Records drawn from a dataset
____________________

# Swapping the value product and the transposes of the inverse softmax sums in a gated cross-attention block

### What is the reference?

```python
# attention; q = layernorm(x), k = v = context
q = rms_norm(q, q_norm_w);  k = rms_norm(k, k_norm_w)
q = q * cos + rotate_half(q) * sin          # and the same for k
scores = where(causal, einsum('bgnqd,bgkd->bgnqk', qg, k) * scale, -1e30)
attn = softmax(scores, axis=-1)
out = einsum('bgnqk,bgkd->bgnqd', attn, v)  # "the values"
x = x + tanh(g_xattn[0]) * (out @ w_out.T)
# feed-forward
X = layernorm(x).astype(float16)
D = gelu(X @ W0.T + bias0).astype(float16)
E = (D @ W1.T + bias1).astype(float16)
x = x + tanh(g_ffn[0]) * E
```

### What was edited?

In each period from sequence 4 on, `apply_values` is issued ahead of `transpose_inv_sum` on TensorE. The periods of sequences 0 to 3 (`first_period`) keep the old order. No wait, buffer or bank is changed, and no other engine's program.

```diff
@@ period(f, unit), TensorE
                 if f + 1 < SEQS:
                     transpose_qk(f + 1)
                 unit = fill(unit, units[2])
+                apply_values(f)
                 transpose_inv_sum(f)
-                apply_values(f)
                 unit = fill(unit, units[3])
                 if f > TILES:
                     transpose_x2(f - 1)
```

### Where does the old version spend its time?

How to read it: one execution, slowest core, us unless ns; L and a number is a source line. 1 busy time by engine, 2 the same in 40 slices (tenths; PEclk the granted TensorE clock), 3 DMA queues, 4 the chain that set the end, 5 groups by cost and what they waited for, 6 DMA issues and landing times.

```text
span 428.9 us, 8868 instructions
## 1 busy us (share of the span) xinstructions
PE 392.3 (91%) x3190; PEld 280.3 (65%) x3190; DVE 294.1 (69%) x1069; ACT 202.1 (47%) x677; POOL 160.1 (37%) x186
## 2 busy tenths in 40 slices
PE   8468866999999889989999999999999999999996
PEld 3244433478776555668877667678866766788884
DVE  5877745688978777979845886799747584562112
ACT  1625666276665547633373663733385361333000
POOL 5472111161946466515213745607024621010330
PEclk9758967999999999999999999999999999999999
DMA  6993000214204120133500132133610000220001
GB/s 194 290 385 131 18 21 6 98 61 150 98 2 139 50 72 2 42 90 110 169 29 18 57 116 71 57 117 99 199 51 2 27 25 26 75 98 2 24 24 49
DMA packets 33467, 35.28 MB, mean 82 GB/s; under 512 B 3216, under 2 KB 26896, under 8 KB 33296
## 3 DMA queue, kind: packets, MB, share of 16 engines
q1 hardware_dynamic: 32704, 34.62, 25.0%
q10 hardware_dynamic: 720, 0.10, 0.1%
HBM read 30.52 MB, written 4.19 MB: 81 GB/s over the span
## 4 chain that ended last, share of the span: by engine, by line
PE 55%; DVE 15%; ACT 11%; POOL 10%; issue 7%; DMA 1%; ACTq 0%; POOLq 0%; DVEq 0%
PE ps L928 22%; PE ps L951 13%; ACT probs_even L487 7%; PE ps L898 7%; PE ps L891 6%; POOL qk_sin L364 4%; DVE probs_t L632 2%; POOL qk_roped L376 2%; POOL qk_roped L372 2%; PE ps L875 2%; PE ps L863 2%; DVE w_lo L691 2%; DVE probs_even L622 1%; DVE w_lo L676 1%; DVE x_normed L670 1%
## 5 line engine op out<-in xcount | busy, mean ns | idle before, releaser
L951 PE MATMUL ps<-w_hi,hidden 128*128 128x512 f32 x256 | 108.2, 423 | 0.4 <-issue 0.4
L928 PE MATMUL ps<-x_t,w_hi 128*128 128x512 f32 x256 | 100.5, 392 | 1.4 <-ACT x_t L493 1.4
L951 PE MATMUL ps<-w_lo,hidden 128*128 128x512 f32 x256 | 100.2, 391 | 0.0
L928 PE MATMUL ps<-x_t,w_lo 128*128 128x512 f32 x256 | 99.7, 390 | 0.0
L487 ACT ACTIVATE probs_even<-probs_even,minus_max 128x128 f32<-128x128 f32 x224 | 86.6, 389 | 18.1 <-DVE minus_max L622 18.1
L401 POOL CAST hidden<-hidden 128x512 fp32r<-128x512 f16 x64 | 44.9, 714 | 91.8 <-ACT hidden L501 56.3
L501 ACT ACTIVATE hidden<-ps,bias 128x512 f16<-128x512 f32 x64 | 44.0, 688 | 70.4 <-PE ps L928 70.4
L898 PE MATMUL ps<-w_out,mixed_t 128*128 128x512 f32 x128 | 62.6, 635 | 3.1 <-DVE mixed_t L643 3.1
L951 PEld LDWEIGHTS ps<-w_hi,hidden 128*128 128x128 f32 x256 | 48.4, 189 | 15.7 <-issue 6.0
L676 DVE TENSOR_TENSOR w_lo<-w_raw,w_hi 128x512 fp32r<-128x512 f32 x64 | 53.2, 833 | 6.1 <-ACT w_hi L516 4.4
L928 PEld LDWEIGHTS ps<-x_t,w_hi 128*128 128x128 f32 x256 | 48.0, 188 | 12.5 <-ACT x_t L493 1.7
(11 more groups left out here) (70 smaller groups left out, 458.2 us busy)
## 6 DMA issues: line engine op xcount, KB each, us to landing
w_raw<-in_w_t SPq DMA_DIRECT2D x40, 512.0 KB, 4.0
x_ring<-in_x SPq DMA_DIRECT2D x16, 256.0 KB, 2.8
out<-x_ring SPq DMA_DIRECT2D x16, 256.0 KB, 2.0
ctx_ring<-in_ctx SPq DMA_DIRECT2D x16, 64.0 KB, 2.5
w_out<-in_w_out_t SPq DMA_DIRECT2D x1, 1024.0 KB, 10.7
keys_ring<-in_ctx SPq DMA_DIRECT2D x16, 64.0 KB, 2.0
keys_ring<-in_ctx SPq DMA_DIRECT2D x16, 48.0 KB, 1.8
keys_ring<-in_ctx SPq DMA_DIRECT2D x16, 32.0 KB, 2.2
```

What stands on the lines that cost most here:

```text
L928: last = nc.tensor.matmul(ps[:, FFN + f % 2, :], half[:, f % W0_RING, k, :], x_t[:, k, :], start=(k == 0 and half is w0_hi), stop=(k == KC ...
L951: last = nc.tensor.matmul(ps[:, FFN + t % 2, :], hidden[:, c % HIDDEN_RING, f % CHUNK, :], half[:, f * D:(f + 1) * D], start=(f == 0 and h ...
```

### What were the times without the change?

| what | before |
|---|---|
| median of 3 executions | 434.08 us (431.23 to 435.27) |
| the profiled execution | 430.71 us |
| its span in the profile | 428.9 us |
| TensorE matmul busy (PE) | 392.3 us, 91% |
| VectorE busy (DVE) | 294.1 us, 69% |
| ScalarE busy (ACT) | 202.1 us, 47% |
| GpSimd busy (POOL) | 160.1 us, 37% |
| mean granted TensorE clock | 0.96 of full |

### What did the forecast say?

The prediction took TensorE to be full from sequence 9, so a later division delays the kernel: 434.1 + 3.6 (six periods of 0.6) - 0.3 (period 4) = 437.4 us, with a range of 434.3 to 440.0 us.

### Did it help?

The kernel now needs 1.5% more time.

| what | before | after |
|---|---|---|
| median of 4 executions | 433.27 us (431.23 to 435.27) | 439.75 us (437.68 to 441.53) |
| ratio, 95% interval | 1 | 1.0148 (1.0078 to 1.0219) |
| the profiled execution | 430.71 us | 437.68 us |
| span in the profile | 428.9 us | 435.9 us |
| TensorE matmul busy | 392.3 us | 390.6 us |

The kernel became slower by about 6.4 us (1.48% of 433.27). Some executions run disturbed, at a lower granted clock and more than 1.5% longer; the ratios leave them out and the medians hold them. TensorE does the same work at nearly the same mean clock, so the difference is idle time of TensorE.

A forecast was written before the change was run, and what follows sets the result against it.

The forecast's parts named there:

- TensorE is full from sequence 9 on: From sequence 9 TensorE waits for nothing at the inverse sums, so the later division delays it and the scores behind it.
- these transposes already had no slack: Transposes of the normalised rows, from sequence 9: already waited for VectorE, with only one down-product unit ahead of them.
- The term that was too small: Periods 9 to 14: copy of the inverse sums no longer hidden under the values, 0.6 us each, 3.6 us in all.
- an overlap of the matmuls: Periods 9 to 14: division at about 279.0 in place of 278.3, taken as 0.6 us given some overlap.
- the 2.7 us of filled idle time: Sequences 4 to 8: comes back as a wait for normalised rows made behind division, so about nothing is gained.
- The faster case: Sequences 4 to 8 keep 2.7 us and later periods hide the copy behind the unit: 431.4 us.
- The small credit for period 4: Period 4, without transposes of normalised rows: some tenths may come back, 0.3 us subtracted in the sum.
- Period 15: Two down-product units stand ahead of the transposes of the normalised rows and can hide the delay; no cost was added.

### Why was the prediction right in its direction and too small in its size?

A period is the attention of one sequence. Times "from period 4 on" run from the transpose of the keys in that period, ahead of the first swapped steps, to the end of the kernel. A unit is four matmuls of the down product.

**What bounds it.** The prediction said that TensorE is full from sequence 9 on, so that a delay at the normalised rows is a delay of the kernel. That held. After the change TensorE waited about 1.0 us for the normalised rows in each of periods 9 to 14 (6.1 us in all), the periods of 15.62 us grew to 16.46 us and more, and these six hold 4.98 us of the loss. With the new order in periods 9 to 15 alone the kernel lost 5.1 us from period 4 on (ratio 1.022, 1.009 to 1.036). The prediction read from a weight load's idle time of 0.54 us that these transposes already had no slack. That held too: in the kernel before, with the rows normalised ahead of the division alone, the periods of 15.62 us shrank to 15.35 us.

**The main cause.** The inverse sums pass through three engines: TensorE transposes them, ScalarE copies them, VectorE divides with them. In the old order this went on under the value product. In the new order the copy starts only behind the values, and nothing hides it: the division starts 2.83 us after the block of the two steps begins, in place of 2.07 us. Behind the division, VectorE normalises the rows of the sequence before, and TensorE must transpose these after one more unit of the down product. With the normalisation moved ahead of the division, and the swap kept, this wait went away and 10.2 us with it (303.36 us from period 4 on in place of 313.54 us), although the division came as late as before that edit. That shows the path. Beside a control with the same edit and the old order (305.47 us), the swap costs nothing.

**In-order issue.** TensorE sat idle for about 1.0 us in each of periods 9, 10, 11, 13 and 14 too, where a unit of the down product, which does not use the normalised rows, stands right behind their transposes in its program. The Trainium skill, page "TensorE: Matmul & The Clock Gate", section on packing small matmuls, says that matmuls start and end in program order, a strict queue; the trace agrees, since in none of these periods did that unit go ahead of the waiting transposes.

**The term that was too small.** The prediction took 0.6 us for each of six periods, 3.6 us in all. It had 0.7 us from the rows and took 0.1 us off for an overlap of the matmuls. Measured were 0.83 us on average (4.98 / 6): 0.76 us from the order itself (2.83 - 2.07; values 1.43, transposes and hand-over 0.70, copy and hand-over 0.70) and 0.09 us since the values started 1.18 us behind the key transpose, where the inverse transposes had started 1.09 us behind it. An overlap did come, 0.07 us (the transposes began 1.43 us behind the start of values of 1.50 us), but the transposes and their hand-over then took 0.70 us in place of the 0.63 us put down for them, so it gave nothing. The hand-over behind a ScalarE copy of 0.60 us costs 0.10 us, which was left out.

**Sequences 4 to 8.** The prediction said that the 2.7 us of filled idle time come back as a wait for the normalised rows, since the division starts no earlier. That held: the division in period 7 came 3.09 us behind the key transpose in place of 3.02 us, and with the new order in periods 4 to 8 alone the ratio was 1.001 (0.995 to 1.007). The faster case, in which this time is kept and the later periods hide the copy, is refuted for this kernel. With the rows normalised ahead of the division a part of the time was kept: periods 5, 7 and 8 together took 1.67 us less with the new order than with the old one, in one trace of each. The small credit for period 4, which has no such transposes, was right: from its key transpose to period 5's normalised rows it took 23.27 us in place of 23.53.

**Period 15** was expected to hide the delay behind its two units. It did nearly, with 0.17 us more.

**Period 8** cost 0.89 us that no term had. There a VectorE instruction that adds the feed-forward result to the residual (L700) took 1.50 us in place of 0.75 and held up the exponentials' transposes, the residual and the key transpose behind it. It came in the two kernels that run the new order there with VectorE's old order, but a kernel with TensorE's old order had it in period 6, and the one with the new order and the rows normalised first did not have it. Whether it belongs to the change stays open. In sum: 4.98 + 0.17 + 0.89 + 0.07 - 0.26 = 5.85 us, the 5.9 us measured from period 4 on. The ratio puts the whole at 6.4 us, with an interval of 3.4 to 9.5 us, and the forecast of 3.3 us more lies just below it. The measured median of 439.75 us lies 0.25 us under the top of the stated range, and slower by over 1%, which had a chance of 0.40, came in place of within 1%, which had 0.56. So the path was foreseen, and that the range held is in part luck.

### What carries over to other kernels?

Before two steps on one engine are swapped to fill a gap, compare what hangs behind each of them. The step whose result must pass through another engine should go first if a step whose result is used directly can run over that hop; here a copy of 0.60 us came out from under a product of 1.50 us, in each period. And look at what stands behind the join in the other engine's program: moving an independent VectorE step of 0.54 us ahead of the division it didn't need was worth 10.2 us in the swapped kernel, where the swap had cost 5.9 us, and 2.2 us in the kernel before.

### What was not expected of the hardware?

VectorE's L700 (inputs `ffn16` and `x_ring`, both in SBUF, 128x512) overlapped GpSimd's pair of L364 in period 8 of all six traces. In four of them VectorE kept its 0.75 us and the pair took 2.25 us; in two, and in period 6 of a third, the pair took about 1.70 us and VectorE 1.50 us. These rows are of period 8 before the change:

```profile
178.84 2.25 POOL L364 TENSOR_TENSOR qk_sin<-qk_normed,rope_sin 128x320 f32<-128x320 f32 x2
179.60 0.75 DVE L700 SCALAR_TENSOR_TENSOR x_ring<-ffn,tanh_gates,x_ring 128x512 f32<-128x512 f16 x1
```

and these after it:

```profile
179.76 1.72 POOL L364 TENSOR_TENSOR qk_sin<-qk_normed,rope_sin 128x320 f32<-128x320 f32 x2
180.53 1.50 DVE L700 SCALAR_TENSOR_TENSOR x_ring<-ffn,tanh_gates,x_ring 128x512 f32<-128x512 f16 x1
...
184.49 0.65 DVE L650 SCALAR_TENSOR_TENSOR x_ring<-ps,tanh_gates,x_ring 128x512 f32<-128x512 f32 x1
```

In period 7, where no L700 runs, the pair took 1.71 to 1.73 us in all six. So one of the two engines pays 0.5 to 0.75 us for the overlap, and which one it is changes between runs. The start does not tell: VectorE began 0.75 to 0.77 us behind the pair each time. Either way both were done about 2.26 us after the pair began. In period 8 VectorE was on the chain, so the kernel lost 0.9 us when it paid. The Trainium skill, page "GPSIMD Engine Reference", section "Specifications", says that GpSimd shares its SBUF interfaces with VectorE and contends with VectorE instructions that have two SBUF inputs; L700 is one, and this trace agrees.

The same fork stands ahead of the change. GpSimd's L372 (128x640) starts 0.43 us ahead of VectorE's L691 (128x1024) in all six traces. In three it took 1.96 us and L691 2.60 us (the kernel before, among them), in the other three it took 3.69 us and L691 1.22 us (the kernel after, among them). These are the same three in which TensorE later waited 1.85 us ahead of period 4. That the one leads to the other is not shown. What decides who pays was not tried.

____________________

**REQUIRED WORK:**
The answer consists of every line above in which the word "filled" occurs.

**WRITTEN ANSWER:**
- the 2.7 us of filled idle time: Sequences 4 to 8: comes back as a wait for normalised rows made behind division, so about nothing is gained.
**Sequences 4 to 8.** The prediction said that the 2.7 us of filled idle time come back as a wait for the normalised rows, since the division starts no earlier. That held: the division in period 7 came 3.09 us behind the key transpose in place of 3.02 us, and with the new order in periods 4 to 8 alone the ratio was 1.001 (0.995 to 1.007). The faster case, in which this time is kept and the later periods hide the copy, is refuted for this kernel. With the rows normalised ahead of the division a part of the time was kept: periods 5, 7 and 8 together took 1.67 us less with the new order than with the old one, in one trace of each. The small credit for period 4, which has no such transposes, was right: from its key transpose to period 5's normalised rows it took 23.27 us in place of 23.53.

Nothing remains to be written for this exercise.